### TO DO
Look through the data below and work out how many lines contain the string "body". Give the number alone.

### INPUT DATA
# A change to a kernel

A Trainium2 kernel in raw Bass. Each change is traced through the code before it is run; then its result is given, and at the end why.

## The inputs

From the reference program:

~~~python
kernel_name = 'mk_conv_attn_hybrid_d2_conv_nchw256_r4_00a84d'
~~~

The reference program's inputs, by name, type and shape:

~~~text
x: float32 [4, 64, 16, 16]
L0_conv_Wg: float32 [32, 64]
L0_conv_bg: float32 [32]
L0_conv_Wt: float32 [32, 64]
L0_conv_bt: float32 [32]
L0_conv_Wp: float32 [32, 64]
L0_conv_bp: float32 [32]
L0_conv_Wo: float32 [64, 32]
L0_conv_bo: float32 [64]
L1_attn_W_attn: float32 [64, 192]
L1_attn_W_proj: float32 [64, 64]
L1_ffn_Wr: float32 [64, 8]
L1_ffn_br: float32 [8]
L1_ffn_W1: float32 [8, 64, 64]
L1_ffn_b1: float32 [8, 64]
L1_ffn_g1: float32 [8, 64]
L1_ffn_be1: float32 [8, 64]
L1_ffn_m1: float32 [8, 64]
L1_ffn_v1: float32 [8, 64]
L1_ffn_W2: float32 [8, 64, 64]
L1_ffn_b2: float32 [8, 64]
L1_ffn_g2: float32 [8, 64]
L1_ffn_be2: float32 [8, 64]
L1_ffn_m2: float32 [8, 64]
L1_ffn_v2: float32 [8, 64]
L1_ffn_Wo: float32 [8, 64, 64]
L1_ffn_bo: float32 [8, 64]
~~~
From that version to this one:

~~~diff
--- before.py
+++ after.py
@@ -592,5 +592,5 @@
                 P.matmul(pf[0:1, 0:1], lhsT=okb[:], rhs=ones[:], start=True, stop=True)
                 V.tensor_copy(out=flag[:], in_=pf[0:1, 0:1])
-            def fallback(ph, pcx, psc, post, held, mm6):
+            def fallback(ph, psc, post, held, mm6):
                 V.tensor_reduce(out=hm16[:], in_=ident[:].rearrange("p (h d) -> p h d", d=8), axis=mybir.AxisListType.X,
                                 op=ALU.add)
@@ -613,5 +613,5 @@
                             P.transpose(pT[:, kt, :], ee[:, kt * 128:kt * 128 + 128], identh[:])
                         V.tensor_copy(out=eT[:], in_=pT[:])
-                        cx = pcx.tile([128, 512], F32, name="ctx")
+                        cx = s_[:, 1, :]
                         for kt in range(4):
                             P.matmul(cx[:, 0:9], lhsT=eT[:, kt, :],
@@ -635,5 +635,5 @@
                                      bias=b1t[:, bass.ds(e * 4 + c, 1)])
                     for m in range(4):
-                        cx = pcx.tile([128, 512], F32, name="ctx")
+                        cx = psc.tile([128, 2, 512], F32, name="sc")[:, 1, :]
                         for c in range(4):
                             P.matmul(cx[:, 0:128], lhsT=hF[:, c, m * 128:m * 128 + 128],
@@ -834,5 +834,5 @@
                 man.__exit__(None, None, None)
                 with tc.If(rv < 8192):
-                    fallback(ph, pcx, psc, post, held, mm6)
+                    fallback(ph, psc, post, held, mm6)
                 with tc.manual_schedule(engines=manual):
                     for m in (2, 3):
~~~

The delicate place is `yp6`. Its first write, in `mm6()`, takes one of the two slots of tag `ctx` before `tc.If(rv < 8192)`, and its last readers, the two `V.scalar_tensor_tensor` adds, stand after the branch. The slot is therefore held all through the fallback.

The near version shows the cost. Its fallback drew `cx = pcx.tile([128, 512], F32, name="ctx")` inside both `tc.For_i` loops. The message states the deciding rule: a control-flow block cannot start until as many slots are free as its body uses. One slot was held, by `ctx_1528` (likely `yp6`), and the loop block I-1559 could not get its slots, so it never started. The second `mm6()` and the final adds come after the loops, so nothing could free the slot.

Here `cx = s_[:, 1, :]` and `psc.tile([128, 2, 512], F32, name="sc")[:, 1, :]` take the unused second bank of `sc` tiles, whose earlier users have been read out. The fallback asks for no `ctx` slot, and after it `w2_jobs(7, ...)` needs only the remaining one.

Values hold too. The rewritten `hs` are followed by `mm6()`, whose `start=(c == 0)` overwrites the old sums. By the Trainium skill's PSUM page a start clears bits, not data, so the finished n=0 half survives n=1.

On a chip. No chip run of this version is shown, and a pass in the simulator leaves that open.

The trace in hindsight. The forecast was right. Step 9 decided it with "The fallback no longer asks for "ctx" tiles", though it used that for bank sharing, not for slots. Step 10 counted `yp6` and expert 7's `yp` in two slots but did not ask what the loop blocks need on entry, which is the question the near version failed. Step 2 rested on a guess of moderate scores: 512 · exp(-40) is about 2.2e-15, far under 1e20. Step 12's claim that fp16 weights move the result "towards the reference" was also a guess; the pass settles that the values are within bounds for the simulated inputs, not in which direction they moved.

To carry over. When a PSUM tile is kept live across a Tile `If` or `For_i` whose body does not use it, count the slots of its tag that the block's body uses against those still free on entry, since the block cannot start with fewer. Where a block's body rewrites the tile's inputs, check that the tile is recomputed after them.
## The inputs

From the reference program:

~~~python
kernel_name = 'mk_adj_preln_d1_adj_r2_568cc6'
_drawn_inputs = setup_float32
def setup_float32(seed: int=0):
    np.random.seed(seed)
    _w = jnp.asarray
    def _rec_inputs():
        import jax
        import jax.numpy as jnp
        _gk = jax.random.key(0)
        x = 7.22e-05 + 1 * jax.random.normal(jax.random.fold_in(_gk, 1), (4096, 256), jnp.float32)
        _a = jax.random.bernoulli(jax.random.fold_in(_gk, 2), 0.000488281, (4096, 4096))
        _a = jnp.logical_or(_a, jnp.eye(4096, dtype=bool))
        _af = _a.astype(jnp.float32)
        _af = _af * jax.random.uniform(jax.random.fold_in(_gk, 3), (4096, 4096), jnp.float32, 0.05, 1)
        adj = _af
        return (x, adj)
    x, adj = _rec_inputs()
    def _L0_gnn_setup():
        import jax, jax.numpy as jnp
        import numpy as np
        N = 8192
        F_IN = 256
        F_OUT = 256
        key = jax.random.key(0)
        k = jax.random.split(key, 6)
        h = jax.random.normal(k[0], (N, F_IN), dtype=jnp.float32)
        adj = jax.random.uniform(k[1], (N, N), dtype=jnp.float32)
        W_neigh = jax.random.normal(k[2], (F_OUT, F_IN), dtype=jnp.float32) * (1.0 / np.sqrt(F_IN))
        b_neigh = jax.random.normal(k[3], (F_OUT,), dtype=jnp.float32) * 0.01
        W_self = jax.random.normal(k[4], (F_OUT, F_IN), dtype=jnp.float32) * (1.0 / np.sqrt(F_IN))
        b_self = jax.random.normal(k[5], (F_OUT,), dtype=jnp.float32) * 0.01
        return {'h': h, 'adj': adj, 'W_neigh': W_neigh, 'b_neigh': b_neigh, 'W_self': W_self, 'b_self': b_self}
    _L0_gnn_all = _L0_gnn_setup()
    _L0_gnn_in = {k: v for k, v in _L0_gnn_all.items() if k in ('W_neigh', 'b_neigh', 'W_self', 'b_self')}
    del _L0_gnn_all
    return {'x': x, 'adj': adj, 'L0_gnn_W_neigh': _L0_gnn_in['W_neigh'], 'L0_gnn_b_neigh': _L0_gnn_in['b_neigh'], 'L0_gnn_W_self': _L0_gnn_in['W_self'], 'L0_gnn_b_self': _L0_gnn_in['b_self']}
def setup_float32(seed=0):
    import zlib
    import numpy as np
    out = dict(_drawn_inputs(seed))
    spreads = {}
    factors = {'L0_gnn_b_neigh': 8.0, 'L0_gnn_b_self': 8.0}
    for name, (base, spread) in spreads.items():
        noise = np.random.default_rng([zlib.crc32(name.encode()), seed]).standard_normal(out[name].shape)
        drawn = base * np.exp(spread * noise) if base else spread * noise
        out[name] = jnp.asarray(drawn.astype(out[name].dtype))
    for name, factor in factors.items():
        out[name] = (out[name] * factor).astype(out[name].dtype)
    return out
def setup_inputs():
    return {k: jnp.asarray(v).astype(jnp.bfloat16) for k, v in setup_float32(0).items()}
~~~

### WRITTEN RESPONSE
2